Armato e pericoloso, proprio così. Tenendo in pugno, tra le forti dita della tua stessa mano destra, il singolo strumento più potente a disposizione dell’uomo moderno:  il sogno di Gutenberg, l’invenzione di Magonza, il grande dono del popolo tedesco all’intero Mondo Occidentale, ovvero un sistema di stampa (a getto d’inchiostro, perché siamo pur sempre nel terzo millennio) Diversa, ad ogni modo, da tutte quelle viste fin’ora. Perché priva di carrello, interfaccia, cavo d’alimentazione, sistema per caricare i fogli… Strano come le cose in apparenza più semplici, da un punto di vista tecnologico, richiedano spesso un grado di sofisticazione maggiore. Questa è la storia dell’EBS 260, un prodotto talmente innovativo ed intrigante, da essere diventato “accidentalmente” virale al di fuori dell’ambito specialistico per cui era stato originariamente progettato. E in merito al quale, la scorsa domenica, un rivenditore statunitense di nome Jason si è ritrovato a fare una puntuale descrizione sul portale Reddit, a vantaggio di un’utenza che a dire il vero, era venuta soltanto per godersi la gif. Ma chi può dire quali futuri professionisti potrebbero trovarsi a passare di lì, grazie alle alterne ed interconnesse strade di Google? O quante persone, restando colpite da un simile meccanismo, potrebbero parlarne ad amici, parenti… Ai Lettori di un blog… Il dispositivo in effetti, definito nei video a corredo come “Il primo della sua categoria” è l’espressione perfezionata di un concetto dall’estrema praticità: trasferire nel mondo fisico lo strumento più amato di Photoshop. O Illustrator, etc; quella piccola icona che, una volta cliccata, permette di disporre un testo al di sopra di una linea più o meno curva, all’interno di un cerchio e così via. Particolarmente amato dai product manager, perché permette di prendere un oggetto apparentemente anonimo, e caratterizzarlo con il brand della compagnia. Ma neppure loro avrebbero pensato che un giorno, la stessa cosa sarebbe diventato possibile farla in post-produzione, sulla base delle alterne necessità del momento.

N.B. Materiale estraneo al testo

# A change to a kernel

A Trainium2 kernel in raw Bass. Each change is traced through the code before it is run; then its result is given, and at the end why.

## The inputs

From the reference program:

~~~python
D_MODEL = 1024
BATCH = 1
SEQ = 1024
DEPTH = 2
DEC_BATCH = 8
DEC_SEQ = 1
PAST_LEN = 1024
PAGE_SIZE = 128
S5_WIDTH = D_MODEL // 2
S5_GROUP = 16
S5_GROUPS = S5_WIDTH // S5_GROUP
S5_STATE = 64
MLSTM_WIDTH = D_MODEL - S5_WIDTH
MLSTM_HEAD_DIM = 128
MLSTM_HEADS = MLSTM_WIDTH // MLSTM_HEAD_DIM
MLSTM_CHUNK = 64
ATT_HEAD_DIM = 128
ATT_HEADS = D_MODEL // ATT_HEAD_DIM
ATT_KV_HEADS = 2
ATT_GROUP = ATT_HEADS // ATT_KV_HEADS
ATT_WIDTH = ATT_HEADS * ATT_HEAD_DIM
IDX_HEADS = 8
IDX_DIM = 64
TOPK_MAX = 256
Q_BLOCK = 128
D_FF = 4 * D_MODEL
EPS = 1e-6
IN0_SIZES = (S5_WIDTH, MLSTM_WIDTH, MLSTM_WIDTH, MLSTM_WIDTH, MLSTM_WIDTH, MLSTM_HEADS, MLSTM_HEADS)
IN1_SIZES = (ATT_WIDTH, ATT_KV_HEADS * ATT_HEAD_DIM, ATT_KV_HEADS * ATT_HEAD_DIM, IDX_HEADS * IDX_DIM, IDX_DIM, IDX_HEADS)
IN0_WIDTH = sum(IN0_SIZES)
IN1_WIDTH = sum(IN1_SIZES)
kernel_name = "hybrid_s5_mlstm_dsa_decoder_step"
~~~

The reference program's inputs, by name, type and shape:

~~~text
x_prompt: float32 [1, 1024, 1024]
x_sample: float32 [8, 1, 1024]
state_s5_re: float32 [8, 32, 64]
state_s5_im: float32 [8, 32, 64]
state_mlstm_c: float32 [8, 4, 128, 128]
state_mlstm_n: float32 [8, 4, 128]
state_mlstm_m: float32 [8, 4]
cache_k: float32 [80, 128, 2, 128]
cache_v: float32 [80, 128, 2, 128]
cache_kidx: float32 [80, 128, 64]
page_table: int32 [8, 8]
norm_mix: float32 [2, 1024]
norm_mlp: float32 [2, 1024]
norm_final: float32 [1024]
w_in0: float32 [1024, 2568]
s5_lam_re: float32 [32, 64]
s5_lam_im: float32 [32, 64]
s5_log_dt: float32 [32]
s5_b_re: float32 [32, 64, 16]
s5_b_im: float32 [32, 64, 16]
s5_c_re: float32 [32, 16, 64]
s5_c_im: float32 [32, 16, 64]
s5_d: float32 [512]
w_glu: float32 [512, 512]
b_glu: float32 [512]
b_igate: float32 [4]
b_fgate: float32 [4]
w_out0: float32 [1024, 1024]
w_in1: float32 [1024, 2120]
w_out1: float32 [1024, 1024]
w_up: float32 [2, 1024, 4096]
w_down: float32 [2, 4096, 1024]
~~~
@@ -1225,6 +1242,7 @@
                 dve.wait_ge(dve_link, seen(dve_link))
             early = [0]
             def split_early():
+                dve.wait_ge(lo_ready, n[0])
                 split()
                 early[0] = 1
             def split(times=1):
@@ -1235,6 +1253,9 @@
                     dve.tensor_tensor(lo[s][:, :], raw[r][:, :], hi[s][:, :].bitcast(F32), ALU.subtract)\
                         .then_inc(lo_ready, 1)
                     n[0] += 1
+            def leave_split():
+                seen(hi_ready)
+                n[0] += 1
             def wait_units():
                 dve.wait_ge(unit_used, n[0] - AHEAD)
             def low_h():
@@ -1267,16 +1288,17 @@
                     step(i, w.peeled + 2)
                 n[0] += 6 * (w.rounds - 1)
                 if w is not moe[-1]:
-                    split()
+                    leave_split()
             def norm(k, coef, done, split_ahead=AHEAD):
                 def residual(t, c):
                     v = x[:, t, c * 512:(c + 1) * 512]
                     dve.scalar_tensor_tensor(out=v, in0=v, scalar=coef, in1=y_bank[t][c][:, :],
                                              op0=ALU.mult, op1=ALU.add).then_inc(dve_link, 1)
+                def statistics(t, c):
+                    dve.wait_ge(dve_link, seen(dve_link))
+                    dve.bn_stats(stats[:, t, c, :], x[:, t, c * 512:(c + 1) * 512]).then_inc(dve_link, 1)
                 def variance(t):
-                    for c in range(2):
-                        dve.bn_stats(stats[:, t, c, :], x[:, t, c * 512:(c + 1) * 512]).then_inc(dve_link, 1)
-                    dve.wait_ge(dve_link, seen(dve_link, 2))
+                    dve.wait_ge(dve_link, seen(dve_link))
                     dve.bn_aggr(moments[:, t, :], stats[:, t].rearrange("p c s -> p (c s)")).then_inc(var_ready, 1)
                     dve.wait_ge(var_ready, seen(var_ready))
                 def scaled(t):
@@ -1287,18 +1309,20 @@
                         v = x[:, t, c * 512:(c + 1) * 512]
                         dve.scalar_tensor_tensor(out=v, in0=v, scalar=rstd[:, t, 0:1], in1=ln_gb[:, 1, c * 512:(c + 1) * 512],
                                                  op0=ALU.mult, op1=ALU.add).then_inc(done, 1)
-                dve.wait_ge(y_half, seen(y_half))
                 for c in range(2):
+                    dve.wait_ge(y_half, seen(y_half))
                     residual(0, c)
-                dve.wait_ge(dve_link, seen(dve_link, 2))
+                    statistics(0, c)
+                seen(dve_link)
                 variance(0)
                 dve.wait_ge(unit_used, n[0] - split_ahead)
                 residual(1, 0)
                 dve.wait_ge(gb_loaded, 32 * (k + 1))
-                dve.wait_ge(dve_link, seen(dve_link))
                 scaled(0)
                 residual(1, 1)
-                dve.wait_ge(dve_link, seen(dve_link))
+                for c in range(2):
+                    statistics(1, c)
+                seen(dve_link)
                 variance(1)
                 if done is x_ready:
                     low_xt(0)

In un video precedente, l’uomo più tedesco del mondo dimostra le doti del modello EBS 250, che pur disponendo di una risoluzione e un’autonomia minori, potrebbe costituire l’apparato ideale da aggiungere a qualsiasi parco strumenti di una grande compagnia.

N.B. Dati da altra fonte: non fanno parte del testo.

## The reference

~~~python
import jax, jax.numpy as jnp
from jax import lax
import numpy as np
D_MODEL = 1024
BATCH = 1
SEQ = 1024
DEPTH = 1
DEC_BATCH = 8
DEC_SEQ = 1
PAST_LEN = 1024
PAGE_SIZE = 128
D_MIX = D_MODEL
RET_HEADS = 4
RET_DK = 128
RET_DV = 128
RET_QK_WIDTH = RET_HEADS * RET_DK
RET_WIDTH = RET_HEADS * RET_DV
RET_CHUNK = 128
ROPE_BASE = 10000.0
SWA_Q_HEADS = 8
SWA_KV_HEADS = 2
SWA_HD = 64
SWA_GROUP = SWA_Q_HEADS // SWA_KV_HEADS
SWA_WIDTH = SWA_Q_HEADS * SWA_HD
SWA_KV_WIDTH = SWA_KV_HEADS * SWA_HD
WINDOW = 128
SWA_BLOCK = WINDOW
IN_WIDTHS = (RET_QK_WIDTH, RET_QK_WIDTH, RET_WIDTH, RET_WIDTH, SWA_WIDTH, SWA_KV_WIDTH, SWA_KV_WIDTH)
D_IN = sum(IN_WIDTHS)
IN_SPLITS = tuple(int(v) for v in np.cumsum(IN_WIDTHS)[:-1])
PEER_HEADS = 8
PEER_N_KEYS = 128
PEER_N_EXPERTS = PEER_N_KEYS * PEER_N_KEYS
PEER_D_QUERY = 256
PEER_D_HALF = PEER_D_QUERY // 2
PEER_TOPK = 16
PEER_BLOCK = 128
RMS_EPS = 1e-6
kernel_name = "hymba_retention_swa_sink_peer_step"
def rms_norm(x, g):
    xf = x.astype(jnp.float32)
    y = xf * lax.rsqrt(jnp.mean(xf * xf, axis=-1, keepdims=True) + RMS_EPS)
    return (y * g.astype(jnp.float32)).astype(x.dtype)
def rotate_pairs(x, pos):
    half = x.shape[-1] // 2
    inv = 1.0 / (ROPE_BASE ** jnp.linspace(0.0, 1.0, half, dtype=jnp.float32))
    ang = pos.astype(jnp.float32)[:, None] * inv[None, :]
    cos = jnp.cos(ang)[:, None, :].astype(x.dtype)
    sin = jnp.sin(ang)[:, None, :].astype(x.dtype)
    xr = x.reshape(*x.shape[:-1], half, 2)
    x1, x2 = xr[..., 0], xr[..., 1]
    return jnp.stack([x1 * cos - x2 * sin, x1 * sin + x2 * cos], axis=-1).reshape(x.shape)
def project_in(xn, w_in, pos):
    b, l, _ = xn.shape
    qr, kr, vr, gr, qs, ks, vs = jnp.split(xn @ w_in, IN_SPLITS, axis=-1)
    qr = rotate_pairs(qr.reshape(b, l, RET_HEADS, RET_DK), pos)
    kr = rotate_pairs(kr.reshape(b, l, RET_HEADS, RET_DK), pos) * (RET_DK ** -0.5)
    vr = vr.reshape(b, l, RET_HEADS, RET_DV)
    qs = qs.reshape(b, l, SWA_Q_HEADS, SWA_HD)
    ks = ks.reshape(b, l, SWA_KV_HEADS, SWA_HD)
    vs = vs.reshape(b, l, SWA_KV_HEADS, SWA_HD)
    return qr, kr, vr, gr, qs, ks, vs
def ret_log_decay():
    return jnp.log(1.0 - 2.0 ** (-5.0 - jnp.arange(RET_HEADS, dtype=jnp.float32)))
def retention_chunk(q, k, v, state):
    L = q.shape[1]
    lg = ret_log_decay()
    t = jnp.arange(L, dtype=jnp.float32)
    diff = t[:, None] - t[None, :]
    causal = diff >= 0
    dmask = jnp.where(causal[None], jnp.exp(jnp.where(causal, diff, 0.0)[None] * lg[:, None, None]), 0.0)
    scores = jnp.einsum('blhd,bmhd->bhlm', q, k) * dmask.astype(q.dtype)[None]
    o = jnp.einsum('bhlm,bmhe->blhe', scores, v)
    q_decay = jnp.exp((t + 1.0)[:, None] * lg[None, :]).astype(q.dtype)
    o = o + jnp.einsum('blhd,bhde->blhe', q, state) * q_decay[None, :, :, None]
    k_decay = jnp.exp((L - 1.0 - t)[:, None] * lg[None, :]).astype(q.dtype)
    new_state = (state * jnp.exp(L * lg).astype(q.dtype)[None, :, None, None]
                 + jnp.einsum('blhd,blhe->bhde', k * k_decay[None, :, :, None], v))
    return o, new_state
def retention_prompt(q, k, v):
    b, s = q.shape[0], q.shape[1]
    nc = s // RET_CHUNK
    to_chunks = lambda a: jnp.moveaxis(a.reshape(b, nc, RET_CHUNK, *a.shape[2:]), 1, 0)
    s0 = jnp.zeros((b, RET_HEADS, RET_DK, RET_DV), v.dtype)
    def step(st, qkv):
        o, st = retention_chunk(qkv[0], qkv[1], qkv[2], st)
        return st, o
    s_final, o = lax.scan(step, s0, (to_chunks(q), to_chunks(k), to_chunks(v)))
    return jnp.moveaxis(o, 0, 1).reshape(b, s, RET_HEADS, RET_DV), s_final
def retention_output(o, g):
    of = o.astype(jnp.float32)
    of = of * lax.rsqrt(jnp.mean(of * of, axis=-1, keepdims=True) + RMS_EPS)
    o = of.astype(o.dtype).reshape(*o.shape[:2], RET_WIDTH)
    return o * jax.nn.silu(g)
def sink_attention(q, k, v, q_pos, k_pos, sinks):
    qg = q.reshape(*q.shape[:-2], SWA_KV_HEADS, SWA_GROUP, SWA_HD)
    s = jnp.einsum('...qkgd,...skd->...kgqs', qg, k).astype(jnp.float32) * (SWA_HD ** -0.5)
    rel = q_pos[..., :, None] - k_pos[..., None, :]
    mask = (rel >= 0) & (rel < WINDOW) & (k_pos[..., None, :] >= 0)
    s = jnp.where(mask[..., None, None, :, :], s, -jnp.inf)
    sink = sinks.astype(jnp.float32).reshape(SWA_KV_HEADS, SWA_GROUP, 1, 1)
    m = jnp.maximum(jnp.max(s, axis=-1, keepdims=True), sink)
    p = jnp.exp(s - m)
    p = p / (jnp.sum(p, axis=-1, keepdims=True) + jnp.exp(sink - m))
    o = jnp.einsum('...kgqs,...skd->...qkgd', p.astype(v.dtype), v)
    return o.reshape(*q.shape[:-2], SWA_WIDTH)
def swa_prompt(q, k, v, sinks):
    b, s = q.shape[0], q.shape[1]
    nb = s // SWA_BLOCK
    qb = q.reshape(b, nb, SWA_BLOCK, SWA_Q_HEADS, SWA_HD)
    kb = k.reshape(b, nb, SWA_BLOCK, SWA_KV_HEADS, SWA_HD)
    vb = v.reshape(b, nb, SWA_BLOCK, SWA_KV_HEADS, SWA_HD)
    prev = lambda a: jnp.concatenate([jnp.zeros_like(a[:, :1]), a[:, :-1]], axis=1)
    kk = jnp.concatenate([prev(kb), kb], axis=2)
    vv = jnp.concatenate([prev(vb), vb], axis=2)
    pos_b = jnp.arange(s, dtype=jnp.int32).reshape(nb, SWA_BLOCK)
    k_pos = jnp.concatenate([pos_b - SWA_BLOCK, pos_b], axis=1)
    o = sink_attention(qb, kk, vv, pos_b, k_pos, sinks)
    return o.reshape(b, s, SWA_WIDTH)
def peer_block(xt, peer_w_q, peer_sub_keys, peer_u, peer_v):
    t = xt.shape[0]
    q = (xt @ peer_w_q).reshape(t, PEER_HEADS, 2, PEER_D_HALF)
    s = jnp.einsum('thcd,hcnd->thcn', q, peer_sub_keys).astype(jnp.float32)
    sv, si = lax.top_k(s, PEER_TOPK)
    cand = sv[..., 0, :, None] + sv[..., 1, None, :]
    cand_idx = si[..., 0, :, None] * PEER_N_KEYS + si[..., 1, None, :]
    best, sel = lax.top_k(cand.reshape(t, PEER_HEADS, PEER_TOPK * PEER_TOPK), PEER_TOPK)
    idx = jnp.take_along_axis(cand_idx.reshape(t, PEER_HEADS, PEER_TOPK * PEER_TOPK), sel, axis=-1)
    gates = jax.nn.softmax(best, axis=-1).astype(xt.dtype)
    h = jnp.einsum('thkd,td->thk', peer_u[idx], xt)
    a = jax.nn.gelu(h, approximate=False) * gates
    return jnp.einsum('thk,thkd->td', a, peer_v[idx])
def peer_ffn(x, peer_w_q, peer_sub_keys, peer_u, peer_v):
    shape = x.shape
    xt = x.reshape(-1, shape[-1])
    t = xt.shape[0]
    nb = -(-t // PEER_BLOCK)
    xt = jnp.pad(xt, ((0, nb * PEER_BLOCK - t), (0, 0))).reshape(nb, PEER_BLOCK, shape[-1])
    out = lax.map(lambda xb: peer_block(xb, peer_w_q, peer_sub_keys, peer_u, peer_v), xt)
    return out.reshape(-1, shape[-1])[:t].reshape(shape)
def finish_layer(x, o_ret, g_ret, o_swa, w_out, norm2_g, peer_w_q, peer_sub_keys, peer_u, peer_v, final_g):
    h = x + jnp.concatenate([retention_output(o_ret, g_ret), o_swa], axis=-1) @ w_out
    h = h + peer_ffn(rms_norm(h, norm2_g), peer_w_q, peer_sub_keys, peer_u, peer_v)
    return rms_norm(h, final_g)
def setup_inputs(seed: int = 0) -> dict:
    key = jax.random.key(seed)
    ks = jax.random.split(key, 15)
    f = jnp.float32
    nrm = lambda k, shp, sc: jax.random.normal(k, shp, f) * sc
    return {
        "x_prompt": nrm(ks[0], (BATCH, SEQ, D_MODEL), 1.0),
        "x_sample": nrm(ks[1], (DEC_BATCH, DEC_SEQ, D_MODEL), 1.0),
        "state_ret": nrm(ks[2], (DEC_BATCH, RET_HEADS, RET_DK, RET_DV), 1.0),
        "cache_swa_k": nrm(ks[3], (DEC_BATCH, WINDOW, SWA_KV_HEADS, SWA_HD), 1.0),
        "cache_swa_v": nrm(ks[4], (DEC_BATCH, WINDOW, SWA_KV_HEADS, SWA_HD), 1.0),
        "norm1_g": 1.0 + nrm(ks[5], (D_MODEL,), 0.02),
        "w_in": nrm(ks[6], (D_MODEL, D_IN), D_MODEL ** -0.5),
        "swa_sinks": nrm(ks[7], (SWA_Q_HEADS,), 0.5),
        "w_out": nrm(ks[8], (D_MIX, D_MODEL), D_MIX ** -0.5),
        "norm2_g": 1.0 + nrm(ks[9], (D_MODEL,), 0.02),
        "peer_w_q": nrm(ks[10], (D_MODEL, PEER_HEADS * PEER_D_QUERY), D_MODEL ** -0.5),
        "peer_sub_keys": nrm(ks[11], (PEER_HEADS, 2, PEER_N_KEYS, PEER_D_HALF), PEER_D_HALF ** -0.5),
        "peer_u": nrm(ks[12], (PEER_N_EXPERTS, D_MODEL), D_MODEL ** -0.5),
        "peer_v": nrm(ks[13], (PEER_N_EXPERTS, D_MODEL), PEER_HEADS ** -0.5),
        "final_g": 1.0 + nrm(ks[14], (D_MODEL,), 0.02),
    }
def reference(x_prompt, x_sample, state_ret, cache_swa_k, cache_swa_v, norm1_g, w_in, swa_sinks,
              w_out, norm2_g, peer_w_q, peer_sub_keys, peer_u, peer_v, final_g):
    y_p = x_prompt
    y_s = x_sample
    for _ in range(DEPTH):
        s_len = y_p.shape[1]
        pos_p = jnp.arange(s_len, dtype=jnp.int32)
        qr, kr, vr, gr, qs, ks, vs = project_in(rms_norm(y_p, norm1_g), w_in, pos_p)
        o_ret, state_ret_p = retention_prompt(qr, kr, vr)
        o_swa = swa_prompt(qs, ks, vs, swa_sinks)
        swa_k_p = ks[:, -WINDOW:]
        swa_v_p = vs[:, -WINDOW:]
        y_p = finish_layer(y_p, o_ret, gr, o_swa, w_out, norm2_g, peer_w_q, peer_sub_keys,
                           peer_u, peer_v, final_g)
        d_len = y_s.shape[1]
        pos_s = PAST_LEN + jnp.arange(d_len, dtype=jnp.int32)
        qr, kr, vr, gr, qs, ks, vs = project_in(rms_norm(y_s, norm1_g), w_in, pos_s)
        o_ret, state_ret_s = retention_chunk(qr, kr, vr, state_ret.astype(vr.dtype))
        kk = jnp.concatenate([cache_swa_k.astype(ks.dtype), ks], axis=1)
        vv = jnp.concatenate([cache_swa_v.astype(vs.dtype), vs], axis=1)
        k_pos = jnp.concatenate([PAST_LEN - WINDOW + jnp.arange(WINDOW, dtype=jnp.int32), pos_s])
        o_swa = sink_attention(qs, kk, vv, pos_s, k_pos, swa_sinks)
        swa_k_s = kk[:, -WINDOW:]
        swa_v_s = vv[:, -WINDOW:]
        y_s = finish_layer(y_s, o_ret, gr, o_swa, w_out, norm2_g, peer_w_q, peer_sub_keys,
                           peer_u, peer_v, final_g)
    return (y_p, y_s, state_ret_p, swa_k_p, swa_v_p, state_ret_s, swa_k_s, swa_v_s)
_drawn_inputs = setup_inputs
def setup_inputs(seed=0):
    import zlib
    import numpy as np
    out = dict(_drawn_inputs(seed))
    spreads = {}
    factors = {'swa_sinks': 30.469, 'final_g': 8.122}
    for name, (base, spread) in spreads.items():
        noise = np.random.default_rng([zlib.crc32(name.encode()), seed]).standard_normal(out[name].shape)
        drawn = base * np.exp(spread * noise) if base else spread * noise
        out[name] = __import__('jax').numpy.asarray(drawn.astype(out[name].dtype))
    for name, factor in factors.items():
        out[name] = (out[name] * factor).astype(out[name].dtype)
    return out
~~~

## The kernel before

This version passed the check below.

L’impiego dell’EBS 260, ed invero dei precedenti modelli della Ink-Jet Systems di Nümbrecht, cittadina ad est di Colonia, non potrebbe essere più semplice di così. L’operatore inizia realizzando l’adattamento della grafica, tramite un semplice programma al computer. Quindi, grazie ad un sistema d’interfaccia senza fili, l’invia al dispositivo da una distanza massima di 100 metri, il quale potrà mantenerlo in memoria, diventando sostanzialmente una stazione di stampa autonoma con fino a 200.000 caratteri di autonomia. A questo punto, impugnandolo saldamente, tutto quello che costui dovrà fare sarà passarlo sulla superficie da contrassegnare, mentre le testine integrate si occuperanno d’imprimere una riga dopo l’altra il messaggio, i loghi o il numero d’identificazione desiderato. Uno dopo l’altro, dozzine di barili metallici, tronchi, materiali da costruzione, dischi da taglio seghettati, tubi più o meno flessibili… Nessun materiale è naturalmente impervio a questo approccio, poiché la compagnia produttrice prevede l’impiego di cartucce con inchiostri diversi, a seconda del materiale che interessa di volta in volta alla compagnia ordinante. E tutto può essere fatto con la massima rapidità e precisione. Das ist, was.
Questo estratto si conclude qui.